Less quota available, combined with the end of the commercial dive fishery for sea cucumbers earlier this month, typically means that fewer divers participate in the geoduck fishery after the new year. That allows for more fishing time for the remaining divers.

"When everyone goes home, some of those divers don't come back," Doherty said. "So we can move on to a two-day-a-week fishery."

Breese said weather has seemed to slow the pace of the fishery since the 2009-10 season began on Oct. 1.

"Last year we started with a one-day-a-week fishery, but there were still several days where the weather was fairly good so it allowed them to be able to harvest between 50,000 and 70,0000 pounds per opening," Breese said. "This year, due to weather, most of the openings have been around the 40,000- to 50,000-pound range, with some all the way down to the 20,000- to 30,000-pound range for our single-day openings."

The open fishing days have seen participation by 45-50 divers, according to Breese.

Southeast Alaska has 21 specific fishing areas potentially available for harvest this season. Most areas are near Ketchikan or off the west coast of Prince of Wales Island.

Fishermen harvest geoducks from a specific harvest area only after a sample of the area's geoducks has been tested and determined to be below a certain level of paralytic shellfish poisoning.

That allows geoducks from that area to be sold into the "live" market that earns a lot more money for divers than do geoducks sold as processed clams.

It's difficult to predict which areas will test above or below the PSP limits ahead of any potential open fishing dates.

However, the fishing areas on the west side of Gravina Island have typically tested "hot," meaning that divers ended up harvesting the clams available from those areas during a "clean-up" fishery late in the season.
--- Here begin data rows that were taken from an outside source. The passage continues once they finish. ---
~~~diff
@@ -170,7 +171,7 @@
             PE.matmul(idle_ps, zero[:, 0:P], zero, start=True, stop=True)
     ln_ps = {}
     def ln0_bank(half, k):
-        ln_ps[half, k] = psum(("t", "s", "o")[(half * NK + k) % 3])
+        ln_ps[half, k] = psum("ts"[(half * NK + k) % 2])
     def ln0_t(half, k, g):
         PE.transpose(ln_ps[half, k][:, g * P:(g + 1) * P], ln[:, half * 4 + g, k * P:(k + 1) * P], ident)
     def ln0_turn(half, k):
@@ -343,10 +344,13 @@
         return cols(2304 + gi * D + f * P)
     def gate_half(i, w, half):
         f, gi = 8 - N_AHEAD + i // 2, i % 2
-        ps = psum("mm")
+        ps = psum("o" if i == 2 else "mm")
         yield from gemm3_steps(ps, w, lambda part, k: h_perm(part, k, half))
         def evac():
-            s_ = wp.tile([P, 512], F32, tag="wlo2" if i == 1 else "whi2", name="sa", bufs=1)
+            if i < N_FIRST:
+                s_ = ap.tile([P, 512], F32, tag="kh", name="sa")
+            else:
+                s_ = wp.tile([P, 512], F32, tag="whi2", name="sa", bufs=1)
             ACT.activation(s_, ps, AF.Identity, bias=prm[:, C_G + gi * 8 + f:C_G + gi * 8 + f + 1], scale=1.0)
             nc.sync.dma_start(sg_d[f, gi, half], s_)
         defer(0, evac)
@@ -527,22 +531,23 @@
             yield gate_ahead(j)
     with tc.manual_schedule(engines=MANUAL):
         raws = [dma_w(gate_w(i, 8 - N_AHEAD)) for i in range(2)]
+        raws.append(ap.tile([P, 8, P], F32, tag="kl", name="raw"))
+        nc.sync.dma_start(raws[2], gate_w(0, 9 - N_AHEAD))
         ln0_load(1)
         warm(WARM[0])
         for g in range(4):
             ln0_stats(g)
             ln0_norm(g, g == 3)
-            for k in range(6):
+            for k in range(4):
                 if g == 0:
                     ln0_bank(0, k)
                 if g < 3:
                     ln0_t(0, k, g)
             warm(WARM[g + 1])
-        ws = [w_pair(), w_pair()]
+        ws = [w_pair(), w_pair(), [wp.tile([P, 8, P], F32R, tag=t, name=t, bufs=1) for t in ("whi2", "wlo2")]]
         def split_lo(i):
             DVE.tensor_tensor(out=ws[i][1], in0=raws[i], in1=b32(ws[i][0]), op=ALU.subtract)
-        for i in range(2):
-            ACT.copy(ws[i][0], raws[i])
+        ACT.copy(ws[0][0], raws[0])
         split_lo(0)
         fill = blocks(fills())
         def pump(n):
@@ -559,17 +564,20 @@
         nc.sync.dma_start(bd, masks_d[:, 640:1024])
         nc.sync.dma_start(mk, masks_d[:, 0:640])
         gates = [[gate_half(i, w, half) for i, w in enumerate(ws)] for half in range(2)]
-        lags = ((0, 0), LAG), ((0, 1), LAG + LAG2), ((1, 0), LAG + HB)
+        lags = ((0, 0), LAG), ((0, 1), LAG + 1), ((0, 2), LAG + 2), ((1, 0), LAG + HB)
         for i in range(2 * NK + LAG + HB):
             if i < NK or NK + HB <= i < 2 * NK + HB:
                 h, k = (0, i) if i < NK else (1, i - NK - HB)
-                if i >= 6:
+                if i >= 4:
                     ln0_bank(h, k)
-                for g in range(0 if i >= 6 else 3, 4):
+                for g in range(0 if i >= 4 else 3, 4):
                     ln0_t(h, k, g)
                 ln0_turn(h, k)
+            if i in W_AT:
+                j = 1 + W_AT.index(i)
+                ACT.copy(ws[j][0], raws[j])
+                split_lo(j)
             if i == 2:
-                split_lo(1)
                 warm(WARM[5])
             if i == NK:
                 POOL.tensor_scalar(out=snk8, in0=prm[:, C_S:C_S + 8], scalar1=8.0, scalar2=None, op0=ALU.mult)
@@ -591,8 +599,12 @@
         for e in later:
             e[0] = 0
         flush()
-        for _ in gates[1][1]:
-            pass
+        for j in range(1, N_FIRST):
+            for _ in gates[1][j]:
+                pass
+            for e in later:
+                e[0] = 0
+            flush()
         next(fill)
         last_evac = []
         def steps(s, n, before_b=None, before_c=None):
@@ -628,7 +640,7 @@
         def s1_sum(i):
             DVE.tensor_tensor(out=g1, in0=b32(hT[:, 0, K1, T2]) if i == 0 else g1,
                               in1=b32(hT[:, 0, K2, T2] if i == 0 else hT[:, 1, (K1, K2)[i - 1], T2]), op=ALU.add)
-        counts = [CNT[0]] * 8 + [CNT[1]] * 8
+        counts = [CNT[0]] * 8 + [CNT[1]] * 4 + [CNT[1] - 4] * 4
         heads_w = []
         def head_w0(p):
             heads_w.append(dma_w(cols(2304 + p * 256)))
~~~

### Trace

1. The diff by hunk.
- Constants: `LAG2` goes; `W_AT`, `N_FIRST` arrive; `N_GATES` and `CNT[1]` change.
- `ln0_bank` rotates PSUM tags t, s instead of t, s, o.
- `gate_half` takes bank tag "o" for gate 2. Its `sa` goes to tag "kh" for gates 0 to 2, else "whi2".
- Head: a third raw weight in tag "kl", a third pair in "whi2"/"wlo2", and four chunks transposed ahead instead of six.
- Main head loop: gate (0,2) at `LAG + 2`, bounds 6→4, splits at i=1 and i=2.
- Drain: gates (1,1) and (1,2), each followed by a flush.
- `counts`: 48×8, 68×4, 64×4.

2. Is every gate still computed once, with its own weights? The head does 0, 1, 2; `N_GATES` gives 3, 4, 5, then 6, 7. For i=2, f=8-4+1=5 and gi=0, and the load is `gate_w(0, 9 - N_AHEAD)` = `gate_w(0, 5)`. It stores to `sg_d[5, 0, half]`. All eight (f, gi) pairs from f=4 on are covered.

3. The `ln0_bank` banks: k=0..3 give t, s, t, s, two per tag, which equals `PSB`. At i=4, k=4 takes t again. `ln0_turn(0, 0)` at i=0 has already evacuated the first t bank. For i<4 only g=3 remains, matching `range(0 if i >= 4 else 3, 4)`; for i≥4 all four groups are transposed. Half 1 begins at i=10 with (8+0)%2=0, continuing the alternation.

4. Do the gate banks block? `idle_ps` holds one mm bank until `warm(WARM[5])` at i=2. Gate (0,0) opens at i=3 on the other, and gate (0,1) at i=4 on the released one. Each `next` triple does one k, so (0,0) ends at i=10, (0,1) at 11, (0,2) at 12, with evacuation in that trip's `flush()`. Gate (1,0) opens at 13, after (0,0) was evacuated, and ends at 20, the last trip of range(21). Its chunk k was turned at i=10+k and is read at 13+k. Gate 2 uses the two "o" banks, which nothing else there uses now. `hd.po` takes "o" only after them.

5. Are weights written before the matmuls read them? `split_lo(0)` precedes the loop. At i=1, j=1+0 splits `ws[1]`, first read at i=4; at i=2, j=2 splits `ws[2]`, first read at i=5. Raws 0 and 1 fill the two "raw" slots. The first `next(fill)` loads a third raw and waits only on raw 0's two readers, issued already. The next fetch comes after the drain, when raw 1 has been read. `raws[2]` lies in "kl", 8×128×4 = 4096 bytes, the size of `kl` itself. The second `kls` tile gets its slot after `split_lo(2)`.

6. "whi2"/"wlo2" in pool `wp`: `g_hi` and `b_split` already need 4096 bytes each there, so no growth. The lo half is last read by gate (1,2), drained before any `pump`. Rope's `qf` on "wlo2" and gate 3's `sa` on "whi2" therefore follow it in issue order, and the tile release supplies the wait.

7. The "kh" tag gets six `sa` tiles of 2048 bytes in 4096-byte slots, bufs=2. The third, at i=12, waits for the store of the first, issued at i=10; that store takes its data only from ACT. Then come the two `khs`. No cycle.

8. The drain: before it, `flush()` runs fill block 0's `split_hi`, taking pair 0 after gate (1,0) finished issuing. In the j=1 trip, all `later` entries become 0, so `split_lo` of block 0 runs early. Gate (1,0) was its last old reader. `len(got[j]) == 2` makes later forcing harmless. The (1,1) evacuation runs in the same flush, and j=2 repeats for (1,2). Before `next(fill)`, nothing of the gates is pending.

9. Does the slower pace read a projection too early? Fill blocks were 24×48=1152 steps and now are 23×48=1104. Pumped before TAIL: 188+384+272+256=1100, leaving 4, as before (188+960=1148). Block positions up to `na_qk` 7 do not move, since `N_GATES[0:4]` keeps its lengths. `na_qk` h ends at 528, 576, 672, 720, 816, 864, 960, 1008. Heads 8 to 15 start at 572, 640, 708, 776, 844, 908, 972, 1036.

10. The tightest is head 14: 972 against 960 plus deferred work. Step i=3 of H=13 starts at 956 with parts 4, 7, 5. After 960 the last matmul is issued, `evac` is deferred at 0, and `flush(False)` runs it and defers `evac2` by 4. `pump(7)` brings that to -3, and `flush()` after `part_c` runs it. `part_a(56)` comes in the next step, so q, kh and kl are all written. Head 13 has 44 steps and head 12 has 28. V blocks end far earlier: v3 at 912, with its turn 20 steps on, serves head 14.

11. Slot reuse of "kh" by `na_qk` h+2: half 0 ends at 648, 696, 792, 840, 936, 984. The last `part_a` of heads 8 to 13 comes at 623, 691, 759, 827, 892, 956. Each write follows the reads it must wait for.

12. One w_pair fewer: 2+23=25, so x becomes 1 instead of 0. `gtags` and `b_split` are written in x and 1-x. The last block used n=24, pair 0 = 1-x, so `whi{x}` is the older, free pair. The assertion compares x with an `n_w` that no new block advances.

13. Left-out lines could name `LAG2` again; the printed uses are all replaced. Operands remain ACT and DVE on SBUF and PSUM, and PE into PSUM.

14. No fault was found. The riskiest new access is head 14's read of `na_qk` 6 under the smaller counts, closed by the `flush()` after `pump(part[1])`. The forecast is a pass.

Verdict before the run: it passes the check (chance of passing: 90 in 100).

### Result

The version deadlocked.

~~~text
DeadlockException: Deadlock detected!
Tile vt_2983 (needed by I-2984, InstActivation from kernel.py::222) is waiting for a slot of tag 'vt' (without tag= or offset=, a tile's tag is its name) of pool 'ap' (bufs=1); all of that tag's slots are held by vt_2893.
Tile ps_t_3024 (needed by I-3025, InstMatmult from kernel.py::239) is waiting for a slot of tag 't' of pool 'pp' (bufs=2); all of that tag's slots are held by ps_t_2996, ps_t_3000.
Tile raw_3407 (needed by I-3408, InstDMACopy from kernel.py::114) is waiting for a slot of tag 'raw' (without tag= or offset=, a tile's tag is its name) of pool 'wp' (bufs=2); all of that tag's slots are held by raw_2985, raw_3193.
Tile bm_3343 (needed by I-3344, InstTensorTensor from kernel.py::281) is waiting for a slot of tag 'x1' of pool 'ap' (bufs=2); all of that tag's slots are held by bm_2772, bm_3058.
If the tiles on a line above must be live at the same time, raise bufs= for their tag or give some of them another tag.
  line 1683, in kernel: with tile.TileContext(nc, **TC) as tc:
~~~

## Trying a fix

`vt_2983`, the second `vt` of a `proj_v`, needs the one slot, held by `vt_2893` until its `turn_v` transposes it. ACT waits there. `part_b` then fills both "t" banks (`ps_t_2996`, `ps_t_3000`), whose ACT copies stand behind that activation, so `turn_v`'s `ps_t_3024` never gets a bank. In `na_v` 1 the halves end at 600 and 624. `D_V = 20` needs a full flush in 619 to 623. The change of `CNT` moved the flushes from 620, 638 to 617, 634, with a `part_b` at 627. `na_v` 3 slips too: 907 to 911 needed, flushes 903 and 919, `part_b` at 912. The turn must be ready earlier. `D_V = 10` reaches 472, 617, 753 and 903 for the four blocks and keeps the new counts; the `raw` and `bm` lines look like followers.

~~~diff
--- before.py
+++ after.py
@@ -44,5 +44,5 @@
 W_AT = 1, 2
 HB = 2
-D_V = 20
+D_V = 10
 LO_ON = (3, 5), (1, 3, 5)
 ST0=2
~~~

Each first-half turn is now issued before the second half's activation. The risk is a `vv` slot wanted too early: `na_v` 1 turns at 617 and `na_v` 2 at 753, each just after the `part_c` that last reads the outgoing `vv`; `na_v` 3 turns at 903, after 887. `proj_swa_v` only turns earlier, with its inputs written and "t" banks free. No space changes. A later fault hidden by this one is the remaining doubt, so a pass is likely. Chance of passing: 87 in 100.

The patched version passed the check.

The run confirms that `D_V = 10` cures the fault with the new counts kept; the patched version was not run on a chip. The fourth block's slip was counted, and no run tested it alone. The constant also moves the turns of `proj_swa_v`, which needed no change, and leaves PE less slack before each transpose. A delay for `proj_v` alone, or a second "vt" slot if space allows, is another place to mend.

Those clams are sold into the less-profitable processed market.

"I don't believe we've had any live product go out on the west coast of Gravina in the commercial fishery yet--except for this year," Breese said.

A new area on the southwest end of Gravina near Dall Head was able to open for live harvest earlier this season, according to Breese.

Another area, Nahenta Bay, was able to open for live harvest once, but bad weather prevented fishing there, he said

"Nahenta Bay would have gone out as live product if they could have harvested it," Breese said.

Doherty said there's a "fair possibility" that the remaining harvest available from Gravina Island probably won't be sold as live product.

"Which is too bad, because the market is at such a high peak right now," Doherty said.

Alaska's annual commercial dive catch of between 650,000 to 850,000 pounds of geoducks is small compared to the combined harvest from British Columbia and Washington state that typically ranges from 5 million pounds to 7 million pounds, according to Doherty

Harvest timing in the regions is loosely coordinated to avoid flooding the markets and lowering prices.

A growing middle class and other positive factors in China, which is the primary buyer of geoducks, have been helpful to the Southeast Alaska industry, according to Doherty.

"The market seems to be expanding over there, slowly but surely," he said. "And as we put more product on to the market, the market has been able to absorb it."

That extends to other seafood products sent to China, which is becoming more of a player in what has traditionally been a market driven by Japan, according to Doherty.

The start of the commercial geoduck fishery in Southeast coincided with the commercial dive harvest fishery for sea cucumbers, another species that's most popular in the Far East.

Divers finished landing the region's 1.57 million pound GHL for sea cucumbers on Dec. 1.

Although final prices aren't clear, prices for sea cucumbers, or "cukes," were in the $3 to $3.50 per pound category this season--a range that's about even with or above prices seen during recent years, according to Doherty.

"For the divers, the sea cucumber fishery was a very good fishery, and the first two-thirds or so of the geoduck fishery has a been a good fishery," he said.

The SARDFA office overlooks a portion of the Ketchikan waterfront. Doherty said dive fishing boats are about the only commercial boats he sees on the water at this time of year.

"There is quite a bit of activity with the divers," Doherty said. "There's 60 or more divers in the geoduck fishery. And then the 150 or divers in the sea cucumber fishery--and the majority of the activity is centered around Ketchikan and Craig."